Aparna: Yeah, I mean, I think there is also a lot of conversation going on right now about, especially with Meta’s claim that pre-training is more important than, and fine-tuning. I think that it may not hold true for all tasks, all domains, but something like a language model for specifically like medical diagnosis might benefit more from fine-tuning than something like this example here, where it was just conversations. So I think there’s still a lot to be experimented with. What is the boundaries of fine tuning versus where it’s the boundaries of alignment with the boundaries of really just a whole new language model A. And then, of course, with all this prompt engineering, and in context funding. And I think those lines are very, very blurry right now. There’s kind of a general arc of where you stop seeing marginal returns on each one of these. So you first try the easy approach in context prompting, and then you can go to the harder and harder approaches.

But I’d love to see some of these LLMs being deployed in those use cases like hospitals, for us to see where they landed on it themselves.

Jason: Yeah. So there’s a question on fine tuning here in RLHF, and do we help with that?

So, we’re an observability platform, and we’re typically looking at analyzing results. So if you’re thinking of actually training a model there’s a couple of places I probably would point to you for fine tuning. We actually have a session we’re doing with Anyscale, on Thursday, where we’re doing fine tuning.  So, if you’re in San Francisco, that’s a Thursday event. 
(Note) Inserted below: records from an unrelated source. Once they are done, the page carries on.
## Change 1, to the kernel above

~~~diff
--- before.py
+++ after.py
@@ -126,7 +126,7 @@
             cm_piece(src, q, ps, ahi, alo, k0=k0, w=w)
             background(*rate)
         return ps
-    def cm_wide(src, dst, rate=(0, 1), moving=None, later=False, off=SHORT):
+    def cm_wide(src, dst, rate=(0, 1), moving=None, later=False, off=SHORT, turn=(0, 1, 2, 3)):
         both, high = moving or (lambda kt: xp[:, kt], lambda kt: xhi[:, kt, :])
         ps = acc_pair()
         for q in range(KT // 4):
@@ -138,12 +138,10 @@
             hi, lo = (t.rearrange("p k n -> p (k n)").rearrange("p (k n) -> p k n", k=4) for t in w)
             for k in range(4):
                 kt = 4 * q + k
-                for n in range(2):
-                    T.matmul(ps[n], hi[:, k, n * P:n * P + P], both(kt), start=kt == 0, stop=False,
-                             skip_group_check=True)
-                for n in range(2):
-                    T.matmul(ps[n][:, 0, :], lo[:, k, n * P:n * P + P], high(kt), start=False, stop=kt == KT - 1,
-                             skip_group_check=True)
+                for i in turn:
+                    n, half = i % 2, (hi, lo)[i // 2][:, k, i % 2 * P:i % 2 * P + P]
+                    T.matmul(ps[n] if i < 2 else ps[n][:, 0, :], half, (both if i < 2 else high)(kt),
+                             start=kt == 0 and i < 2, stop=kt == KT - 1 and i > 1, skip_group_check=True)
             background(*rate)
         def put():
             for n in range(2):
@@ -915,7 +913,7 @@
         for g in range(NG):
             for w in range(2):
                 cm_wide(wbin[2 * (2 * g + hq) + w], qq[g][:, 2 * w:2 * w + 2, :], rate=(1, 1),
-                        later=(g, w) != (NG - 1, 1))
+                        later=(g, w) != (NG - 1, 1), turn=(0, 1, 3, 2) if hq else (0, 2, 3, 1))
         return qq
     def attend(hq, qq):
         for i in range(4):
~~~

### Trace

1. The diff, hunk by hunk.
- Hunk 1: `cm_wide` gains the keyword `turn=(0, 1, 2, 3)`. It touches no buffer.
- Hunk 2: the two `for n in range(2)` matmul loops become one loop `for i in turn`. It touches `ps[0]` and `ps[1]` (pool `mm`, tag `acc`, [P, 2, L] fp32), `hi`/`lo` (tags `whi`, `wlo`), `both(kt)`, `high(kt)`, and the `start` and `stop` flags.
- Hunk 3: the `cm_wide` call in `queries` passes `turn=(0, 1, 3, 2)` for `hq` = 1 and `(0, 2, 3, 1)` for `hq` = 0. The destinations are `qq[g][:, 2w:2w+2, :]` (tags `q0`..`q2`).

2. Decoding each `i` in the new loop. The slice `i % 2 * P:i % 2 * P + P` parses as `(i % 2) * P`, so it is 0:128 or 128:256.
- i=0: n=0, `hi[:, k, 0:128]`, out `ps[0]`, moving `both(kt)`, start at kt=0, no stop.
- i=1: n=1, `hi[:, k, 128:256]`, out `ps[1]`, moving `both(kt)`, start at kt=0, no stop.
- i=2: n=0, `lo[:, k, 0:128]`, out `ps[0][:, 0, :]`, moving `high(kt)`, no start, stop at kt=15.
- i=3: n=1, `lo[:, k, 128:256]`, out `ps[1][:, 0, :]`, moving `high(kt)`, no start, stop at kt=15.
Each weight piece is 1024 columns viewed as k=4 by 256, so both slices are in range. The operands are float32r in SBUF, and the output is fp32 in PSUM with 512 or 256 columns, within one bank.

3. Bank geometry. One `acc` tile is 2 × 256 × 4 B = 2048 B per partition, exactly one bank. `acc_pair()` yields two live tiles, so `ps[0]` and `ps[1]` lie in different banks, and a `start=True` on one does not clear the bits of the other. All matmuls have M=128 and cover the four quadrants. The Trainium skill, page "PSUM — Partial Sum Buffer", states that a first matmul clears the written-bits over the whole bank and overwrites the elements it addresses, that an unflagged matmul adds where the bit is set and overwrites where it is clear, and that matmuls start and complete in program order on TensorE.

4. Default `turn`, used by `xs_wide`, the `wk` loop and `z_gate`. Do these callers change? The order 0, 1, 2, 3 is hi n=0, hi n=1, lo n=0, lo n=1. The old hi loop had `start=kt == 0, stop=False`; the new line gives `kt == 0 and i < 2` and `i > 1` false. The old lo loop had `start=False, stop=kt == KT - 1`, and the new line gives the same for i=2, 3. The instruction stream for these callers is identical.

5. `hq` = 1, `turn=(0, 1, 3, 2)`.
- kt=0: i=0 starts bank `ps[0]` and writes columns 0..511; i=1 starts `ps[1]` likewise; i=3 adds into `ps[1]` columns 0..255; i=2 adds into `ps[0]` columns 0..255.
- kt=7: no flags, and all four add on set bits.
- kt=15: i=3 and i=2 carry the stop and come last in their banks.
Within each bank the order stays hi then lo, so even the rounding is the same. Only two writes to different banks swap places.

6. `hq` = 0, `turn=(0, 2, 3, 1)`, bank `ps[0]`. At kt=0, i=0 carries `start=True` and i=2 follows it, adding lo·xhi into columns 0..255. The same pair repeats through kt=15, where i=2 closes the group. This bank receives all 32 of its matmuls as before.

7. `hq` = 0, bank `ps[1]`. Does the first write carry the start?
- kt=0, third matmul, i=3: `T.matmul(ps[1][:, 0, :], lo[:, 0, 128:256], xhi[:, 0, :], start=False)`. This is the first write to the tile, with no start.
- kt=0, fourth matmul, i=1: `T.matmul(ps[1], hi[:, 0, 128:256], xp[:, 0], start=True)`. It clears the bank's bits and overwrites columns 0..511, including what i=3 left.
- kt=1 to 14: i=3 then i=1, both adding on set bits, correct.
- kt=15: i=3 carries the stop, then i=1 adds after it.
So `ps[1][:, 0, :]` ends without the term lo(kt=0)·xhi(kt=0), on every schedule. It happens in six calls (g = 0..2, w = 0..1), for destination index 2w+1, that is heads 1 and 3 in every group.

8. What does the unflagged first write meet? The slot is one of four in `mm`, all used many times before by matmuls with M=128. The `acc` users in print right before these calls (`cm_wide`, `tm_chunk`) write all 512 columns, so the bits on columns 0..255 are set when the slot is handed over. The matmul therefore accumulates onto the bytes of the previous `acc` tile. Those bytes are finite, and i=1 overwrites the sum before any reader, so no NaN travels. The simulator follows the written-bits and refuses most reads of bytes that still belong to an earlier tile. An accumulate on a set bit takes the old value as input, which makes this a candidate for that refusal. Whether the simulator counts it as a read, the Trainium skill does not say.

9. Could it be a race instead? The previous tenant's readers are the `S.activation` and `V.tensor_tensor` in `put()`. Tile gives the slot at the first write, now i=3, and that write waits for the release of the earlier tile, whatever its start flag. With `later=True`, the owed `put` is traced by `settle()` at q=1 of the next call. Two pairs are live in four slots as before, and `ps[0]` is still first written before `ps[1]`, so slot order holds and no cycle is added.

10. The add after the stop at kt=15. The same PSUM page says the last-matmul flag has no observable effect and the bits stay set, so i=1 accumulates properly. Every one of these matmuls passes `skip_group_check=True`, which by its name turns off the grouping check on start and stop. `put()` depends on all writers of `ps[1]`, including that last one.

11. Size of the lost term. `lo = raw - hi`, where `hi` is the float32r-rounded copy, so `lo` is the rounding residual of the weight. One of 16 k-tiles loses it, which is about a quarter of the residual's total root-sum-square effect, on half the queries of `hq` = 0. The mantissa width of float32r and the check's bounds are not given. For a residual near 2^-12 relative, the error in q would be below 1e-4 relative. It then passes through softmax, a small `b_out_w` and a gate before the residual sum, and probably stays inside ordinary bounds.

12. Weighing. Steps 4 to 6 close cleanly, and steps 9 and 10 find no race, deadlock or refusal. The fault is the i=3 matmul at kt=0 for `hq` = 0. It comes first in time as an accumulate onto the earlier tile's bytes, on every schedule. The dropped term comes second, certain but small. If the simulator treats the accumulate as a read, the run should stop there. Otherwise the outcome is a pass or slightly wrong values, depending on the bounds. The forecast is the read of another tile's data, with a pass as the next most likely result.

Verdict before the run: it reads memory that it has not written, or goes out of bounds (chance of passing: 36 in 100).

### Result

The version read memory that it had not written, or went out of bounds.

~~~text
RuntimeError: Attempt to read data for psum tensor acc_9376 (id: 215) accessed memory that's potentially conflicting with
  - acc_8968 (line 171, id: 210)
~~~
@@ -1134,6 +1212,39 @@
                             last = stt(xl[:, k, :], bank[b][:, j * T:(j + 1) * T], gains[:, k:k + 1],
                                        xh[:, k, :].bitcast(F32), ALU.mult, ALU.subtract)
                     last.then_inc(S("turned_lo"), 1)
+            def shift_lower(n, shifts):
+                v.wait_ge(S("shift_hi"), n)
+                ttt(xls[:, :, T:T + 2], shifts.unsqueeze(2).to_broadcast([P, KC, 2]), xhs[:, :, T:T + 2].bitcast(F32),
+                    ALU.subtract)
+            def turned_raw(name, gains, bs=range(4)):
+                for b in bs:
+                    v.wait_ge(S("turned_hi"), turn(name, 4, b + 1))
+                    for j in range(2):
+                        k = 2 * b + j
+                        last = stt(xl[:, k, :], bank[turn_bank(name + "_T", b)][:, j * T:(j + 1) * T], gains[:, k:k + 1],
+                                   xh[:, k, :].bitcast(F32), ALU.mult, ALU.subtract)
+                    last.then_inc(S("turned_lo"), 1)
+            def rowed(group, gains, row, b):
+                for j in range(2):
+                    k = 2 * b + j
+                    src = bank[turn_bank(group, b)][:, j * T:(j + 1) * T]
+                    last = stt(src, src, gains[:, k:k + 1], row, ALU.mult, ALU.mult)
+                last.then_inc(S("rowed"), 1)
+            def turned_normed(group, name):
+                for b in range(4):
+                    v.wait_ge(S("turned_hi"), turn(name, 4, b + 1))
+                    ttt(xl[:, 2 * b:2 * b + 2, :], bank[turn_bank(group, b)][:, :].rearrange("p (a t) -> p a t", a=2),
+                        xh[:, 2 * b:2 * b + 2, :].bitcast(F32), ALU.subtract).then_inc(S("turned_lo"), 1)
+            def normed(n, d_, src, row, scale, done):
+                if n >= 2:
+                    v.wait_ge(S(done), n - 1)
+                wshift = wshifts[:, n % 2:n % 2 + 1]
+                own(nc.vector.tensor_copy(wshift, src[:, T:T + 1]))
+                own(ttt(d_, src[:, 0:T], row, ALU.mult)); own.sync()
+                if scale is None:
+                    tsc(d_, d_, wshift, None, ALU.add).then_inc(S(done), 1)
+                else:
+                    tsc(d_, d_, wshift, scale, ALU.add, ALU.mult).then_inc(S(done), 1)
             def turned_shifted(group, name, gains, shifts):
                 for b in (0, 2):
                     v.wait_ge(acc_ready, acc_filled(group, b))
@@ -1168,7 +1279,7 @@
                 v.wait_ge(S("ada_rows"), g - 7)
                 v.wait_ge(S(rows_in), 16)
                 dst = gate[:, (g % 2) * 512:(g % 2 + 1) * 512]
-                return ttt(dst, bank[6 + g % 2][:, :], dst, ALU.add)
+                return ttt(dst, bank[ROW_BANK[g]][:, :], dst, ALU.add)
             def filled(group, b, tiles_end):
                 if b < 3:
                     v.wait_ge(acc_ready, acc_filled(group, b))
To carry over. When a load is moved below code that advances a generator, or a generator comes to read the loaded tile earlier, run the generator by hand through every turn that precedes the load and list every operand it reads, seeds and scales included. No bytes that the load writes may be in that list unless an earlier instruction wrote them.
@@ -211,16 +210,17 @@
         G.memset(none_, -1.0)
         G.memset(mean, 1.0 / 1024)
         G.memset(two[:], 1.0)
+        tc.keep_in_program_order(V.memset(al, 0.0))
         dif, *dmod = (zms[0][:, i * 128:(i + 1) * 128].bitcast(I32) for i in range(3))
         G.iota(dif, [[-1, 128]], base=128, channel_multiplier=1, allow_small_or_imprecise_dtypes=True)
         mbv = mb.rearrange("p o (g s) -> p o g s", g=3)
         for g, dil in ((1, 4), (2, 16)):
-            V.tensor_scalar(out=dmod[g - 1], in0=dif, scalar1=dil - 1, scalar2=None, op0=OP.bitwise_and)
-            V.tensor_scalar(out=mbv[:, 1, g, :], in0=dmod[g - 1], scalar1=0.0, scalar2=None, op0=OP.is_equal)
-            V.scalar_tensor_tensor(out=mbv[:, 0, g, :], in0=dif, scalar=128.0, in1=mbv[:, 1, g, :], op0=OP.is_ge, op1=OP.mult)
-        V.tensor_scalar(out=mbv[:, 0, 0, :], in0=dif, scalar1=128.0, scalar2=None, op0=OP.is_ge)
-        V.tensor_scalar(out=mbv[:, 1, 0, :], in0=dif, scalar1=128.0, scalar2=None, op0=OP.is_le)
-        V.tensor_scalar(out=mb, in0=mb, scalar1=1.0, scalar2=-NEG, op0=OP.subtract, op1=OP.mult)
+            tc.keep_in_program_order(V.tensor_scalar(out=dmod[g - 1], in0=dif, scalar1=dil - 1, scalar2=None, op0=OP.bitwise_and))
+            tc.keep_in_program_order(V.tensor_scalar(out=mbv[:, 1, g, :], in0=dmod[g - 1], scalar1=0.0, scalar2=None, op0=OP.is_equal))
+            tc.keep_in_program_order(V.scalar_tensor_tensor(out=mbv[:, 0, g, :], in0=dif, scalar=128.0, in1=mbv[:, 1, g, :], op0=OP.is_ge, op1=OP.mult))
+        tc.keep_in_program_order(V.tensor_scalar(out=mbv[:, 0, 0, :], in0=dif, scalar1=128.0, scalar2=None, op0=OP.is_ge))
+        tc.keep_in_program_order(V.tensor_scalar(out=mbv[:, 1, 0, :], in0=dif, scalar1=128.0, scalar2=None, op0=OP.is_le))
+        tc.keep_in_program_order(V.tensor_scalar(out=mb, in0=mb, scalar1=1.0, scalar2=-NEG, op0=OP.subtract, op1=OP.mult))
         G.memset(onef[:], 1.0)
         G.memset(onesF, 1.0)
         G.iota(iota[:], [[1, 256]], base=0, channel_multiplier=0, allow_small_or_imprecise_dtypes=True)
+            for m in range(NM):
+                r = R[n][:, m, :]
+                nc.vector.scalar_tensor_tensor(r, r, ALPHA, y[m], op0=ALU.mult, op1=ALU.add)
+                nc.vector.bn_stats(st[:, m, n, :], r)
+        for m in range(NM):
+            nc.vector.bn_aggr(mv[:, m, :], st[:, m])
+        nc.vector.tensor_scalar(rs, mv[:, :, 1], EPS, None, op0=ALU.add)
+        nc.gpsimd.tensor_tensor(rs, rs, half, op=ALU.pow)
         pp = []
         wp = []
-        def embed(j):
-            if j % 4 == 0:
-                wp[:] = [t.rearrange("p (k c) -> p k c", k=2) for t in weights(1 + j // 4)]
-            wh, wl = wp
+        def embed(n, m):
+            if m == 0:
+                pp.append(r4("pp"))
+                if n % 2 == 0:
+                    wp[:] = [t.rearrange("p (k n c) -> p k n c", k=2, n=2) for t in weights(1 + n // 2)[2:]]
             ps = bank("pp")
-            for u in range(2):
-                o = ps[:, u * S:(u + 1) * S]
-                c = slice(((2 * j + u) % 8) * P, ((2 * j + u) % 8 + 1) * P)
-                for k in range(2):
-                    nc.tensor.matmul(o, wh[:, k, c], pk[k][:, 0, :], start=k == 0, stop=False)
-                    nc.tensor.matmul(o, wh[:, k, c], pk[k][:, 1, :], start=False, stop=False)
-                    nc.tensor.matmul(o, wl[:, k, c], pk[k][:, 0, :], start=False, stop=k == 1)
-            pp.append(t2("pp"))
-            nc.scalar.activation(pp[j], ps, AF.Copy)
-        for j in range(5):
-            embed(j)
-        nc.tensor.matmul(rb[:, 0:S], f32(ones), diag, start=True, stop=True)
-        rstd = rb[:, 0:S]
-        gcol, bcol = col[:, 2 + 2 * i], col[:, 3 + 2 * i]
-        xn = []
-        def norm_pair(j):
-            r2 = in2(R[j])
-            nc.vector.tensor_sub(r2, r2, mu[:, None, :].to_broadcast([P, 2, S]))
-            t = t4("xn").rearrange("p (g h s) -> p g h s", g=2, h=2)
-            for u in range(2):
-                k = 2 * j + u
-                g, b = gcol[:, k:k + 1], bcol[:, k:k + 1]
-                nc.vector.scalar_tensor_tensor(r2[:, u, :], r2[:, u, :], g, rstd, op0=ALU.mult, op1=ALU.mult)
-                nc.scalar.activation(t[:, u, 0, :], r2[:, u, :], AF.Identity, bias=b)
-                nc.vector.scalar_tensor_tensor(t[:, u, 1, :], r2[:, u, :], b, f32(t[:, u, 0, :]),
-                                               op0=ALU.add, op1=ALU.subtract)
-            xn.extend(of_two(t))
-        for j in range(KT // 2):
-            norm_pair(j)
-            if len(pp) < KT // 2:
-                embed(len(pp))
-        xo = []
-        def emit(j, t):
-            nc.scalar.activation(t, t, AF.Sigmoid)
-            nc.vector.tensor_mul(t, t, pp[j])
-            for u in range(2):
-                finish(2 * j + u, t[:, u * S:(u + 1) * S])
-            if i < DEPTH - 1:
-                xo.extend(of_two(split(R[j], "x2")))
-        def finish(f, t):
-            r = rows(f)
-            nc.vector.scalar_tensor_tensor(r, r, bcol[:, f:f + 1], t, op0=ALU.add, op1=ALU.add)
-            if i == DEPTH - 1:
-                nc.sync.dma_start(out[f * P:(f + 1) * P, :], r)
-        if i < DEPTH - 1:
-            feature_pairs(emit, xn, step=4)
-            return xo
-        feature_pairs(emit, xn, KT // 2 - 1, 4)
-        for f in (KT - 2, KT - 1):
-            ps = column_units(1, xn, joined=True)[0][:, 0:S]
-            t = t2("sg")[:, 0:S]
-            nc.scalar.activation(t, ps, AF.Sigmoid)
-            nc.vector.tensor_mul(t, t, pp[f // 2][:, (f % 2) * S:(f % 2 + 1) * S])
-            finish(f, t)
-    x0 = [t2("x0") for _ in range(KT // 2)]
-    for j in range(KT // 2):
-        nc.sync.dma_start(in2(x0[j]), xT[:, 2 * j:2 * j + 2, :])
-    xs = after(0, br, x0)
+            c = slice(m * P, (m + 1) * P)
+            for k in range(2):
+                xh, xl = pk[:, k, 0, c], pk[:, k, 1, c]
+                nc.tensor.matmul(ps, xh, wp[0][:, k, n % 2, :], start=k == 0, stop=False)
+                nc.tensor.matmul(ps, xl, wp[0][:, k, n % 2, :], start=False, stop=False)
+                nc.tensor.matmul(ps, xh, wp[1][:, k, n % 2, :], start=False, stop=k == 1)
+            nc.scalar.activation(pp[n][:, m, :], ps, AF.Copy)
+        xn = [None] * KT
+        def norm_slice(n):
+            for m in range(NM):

But Mosaic or Anyscale could be places to go . If you’re a corporation or or company trying to do something somewhat complex, Anyscale is slightly more open source. You know, Mosaic is probably larger but has bigger foundational models. And then if you just want to do something smaller privately, I’ll drop a note. Hugging Face has some good examples–they put out some open source libraries for fine-tuning, and I feel like there’s a lot in that and the write up, and different ways you can do it. But tons of examples out there for fine-tuning, if it’s a small model. And in a notebook that’s kind of where it maybe suggests. First, you know, get it working on a model something you can run in a co-lab and then extend out to something larger size, like Anyscale which will allow you to scale that out or Mosaic. 

So, that would be my recommendation. And then, once you’re done, we have tools to help you analyze results. 

Aparna: Cool awesome. Well, thanks everyone for being part, see you at the next one.